The majority of the 2116 women who underwent surgical repair had vesicovaginal fistula (n = 2045, 97%) and 3% had rectovaginal fistula or a combination of both. Overall 1748 (83%) had a closed fistula and were continent of urine immediately after surgery. At discharge, 1795 women (85%) had a closed fistula and 1680 (79%) were dry, meaning they no longer leaked urine and/or faeces. One hundred and fifteen (5%) remained with residual incontinence despite fistula closure.
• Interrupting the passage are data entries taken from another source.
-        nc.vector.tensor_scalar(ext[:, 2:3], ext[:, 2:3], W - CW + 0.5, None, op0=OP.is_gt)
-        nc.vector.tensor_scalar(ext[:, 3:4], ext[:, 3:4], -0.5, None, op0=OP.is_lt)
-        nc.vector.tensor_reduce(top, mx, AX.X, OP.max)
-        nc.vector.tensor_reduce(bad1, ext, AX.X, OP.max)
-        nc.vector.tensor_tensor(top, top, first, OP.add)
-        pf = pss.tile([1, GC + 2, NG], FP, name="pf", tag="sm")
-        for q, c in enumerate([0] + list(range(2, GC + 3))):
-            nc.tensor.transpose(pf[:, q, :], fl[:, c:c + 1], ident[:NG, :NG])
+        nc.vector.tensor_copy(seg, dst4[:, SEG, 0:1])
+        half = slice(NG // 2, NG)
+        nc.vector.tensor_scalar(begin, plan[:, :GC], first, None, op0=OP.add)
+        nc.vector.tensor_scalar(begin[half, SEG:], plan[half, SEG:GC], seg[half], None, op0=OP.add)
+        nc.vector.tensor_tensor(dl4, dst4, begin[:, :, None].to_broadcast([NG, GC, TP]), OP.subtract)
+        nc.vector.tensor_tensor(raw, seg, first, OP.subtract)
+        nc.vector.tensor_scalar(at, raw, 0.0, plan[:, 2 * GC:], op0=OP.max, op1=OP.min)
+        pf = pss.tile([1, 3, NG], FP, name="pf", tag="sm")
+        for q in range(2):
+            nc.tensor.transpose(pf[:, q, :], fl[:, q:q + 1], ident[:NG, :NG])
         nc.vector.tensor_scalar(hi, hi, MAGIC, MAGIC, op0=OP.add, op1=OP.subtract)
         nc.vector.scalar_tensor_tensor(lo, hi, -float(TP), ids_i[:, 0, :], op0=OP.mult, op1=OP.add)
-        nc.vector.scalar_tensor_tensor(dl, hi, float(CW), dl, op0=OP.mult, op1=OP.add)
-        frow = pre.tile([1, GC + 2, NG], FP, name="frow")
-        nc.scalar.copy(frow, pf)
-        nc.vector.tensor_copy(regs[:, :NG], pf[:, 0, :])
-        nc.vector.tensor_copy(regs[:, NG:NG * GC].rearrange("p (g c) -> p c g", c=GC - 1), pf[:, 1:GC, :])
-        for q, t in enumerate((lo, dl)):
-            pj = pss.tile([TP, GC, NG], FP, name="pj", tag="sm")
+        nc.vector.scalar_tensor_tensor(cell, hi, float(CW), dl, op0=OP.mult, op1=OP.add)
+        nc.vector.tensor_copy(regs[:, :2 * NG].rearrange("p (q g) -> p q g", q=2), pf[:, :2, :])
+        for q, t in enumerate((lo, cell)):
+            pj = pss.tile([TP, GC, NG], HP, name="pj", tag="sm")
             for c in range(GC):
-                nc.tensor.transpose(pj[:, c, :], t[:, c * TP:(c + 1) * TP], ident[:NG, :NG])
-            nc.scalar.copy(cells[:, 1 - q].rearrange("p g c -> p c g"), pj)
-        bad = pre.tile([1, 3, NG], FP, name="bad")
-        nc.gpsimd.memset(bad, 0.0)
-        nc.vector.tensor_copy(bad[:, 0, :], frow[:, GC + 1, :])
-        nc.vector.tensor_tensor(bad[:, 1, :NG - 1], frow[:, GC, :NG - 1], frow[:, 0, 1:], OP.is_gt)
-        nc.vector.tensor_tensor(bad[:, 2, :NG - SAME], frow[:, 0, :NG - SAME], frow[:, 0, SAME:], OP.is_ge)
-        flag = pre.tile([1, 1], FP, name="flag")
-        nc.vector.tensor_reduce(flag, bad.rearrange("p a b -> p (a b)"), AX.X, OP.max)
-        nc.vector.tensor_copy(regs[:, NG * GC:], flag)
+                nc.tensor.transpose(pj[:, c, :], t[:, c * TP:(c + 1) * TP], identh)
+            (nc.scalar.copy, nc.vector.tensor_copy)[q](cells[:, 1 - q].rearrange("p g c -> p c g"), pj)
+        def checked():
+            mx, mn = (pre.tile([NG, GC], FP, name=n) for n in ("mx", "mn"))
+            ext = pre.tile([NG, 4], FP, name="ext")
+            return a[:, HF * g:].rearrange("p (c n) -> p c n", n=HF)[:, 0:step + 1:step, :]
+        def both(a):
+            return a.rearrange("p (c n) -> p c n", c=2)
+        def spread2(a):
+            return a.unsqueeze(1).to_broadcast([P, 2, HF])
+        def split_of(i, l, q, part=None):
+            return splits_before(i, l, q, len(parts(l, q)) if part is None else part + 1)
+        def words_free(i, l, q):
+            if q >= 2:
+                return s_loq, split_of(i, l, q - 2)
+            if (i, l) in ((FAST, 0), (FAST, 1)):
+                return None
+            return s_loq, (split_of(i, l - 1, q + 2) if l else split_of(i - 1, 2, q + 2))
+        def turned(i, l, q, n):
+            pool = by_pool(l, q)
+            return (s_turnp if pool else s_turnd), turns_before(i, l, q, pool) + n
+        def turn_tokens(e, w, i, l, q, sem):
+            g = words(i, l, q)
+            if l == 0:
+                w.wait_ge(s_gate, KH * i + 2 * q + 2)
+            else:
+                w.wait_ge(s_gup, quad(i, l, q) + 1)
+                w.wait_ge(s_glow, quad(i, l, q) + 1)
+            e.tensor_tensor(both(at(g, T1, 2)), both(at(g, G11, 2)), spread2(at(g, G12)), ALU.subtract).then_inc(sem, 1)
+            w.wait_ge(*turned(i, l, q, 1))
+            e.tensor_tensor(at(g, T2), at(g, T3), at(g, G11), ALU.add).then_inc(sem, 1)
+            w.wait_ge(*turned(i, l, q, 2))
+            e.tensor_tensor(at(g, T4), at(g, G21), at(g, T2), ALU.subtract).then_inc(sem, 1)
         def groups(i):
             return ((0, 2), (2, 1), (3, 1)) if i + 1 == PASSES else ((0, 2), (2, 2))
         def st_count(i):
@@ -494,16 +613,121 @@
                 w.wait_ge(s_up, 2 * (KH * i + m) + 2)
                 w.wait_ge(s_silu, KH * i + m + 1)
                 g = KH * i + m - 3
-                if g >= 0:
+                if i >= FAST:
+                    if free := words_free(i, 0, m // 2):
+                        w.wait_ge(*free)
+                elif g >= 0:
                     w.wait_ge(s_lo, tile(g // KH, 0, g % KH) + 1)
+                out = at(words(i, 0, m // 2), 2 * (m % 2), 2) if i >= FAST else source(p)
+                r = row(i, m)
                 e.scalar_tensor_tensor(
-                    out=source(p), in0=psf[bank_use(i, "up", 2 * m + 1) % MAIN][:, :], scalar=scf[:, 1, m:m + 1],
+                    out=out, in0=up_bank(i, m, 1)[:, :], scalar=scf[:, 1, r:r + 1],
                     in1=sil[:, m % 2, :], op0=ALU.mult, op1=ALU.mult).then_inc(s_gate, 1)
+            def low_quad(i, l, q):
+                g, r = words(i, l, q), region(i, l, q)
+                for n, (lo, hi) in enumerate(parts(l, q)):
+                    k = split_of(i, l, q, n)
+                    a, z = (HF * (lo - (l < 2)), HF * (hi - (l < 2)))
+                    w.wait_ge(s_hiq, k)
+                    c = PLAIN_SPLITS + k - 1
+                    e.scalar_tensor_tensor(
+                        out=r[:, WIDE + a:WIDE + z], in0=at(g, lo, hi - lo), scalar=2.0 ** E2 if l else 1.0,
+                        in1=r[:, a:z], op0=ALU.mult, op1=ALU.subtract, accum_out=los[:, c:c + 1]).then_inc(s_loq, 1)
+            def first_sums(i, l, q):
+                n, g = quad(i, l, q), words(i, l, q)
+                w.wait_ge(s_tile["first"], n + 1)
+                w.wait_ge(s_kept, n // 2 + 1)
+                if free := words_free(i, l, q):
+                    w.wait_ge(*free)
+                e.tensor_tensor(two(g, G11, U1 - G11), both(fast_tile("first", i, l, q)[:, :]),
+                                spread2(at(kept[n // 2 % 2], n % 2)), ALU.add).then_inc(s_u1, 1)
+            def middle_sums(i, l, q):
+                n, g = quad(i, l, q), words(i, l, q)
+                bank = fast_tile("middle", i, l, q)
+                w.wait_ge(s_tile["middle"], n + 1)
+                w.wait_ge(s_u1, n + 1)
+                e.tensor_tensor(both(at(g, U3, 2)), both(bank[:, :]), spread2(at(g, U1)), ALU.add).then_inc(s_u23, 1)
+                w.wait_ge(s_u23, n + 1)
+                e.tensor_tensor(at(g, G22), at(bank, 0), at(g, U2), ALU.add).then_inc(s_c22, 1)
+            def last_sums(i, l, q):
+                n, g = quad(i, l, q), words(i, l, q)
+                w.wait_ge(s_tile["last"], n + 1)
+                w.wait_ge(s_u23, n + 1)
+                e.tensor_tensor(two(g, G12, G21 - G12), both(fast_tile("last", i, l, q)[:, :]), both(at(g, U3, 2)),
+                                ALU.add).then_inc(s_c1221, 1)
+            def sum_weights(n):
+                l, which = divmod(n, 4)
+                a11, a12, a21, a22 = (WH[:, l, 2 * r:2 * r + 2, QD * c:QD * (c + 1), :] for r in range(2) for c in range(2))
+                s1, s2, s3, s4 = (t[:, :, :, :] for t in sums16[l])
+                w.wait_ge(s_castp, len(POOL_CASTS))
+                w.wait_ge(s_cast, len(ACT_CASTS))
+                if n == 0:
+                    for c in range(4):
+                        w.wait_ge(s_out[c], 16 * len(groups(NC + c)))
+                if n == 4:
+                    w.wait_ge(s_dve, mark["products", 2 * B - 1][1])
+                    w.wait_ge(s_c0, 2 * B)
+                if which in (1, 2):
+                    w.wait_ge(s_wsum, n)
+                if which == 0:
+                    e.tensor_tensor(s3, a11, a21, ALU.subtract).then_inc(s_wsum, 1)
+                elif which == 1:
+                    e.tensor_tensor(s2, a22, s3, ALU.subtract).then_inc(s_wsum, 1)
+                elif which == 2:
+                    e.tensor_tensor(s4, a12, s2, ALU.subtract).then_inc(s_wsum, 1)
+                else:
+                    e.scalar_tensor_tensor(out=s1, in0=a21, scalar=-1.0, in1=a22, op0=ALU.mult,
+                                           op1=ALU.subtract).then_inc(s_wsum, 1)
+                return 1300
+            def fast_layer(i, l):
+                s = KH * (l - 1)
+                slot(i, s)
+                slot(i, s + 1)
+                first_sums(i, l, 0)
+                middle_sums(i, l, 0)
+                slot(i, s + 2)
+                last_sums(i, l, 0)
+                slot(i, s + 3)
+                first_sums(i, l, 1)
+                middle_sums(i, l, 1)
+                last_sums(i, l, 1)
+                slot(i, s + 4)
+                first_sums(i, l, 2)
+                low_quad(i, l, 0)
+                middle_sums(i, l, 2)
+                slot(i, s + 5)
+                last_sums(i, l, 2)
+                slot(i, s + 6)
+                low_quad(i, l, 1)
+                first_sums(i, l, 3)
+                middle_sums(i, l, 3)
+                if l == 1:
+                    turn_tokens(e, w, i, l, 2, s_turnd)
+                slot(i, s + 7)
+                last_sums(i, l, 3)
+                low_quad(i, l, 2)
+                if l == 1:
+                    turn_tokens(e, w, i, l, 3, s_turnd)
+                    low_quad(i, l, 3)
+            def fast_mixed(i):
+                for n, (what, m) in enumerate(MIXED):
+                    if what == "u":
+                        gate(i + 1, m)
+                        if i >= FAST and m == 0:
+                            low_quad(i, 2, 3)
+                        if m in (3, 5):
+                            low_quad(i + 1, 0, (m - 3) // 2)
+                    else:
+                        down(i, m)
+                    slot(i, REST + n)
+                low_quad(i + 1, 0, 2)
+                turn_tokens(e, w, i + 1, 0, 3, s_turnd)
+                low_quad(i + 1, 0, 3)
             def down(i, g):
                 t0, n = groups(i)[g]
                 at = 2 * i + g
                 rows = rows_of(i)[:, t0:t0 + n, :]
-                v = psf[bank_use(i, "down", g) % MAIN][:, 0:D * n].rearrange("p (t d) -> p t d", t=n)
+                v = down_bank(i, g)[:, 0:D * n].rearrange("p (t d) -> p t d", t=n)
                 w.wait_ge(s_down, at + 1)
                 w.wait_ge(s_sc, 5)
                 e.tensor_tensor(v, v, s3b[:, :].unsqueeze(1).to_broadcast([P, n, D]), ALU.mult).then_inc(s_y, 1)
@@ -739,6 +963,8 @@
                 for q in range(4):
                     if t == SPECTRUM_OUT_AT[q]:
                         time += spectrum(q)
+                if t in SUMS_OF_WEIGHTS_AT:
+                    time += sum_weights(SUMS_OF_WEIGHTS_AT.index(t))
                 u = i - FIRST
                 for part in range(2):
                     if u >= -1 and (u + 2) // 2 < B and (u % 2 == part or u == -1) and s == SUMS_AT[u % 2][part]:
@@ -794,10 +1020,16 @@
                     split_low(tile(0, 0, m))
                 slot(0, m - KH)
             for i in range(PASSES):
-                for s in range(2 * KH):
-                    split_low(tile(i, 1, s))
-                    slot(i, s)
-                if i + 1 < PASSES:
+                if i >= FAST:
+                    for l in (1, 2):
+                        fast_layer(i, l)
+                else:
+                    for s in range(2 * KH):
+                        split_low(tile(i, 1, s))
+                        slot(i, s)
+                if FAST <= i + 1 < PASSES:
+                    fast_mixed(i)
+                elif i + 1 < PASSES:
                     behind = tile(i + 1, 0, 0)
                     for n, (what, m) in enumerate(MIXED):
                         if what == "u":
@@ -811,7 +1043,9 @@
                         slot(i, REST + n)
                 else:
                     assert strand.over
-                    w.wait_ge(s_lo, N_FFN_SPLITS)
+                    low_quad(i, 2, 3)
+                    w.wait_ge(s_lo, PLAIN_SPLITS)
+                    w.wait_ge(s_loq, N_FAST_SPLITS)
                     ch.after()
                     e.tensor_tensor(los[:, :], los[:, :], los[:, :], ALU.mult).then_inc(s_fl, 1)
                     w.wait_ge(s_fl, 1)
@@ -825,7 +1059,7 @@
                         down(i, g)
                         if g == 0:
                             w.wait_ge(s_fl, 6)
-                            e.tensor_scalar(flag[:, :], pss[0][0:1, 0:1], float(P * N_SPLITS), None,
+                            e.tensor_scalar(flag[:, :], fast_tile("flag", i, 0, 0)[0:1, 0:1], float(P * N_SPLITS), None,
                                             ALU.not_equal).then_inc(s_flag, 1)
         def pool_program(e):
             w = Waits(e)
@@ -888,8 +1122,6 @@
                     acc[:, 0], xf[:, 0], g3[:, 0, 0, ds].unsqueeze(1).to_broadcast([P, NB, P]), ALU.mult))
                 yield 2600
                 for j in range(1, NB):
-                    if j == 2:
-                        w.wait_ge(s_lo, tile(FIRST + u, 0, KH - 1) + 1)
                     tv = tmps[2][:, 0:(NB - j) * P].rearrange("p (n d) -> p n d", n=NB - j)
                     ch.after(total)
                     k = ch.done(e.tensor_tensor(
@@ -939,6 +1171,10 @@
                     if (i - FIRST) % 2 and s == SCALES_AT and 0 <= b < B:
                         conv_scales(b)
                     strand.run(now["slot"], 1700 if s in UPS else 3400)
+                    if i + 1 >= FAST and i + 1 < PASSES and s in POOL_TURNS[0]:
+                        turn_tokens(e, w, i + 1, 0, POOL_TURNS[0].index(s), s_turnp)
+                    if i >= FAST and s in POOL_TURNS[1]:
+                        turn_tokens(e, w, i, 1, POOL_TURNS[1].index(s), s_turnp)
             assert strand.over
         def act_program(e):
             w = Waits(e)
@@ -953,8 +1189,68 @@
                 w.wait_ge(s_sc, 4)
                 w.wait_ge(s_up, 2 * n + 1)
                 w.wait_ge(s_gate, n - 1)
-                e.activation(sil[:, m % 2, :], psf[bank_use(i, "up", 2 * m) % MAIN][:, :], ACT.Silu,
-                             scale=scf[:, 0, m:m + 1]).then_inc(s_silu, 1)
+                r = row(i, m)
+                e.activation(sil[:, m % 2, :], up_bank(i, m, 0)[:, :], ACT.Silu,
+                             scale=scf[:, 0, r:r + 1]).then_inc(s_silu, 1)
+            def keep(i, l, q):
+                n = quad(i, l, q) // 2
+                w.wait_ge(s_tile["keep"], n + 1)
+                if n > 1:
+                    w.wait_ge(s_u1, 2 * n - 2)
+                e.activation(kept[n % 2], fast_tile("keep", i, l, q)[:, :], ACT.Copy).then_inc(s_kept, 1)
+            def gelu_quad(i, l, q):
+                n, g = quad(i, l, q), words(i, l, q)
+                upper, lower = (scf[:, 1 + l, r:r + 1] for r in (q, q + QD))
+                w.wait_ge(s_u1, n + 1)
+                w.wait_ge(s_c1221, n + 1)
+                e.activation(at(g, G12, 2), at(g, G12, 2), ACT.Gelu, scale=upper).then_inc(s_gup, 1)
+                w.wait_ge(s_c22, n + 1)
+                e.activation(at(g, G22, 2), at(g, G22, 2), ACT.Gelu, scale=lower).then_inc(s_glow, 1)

Follow-up at 3 months was completed by 1663 (79%) women of whom 1405 (84.5%) had their fistula closed and 80% were continent. Twenty-one per cent were lost to follow-up.

CONCLUSION

Routine programmatic repair for obstetric fistula in low resources settings can yield good outcomes. However, more efforts are needed to address loss to follow-up, sustain the results and prevent the occurrence and/or recurrence of fistula.

摘要

目的

女性生殖器瘘仍是发展中国家的一个公共卫生问题。2007年1月至2013年9月,由国际生殖健康组织(EngenderHealth)与几内亚卫生部合作管理并由美国国际开发署(USAID)支持的瘘管护理项目,在几内亚综合医院的产科病房整合了瘘管修复服务。本文的目的是介绍和讨论在该国三家医院对2116名女性进行修复手术7年的临床结果。

方法

这是一项回顾性队列研究,使用从2007年至2013年进行瘘管修复的医疗记录中提取的数据。研究数据于2014年4月至8月期间进行了审查。

结果

接受手术修复的2116名女性中,大多数患有膀胱阴道瘘(n = 2045,97%),3%患有直肠阴道瘘或两者兼有。总体而言,1748名(83%)女性术后瘘管闭合且立即实现了尿液自控。出院时,1795名女性(85%)瘘管闭合,1680名(79%)不再漏尿,即不再漏尿和/或粪便。尽管瘘管已闭合,但仍有115名(5%)女性存在残余尿失禁。1663名(79%)女性完成了3个月的随访,其中1405名(84.5%)瘘管闭合,80%实现了尿液自控。21%的女性失访。

结论

在资源匮乏地区进行产科瘘管的常规计划性修复可取得良好效果。然而,需要做出更多努力来解决失访问题、维持治疗效果并预防瘘管的发生和/或复发。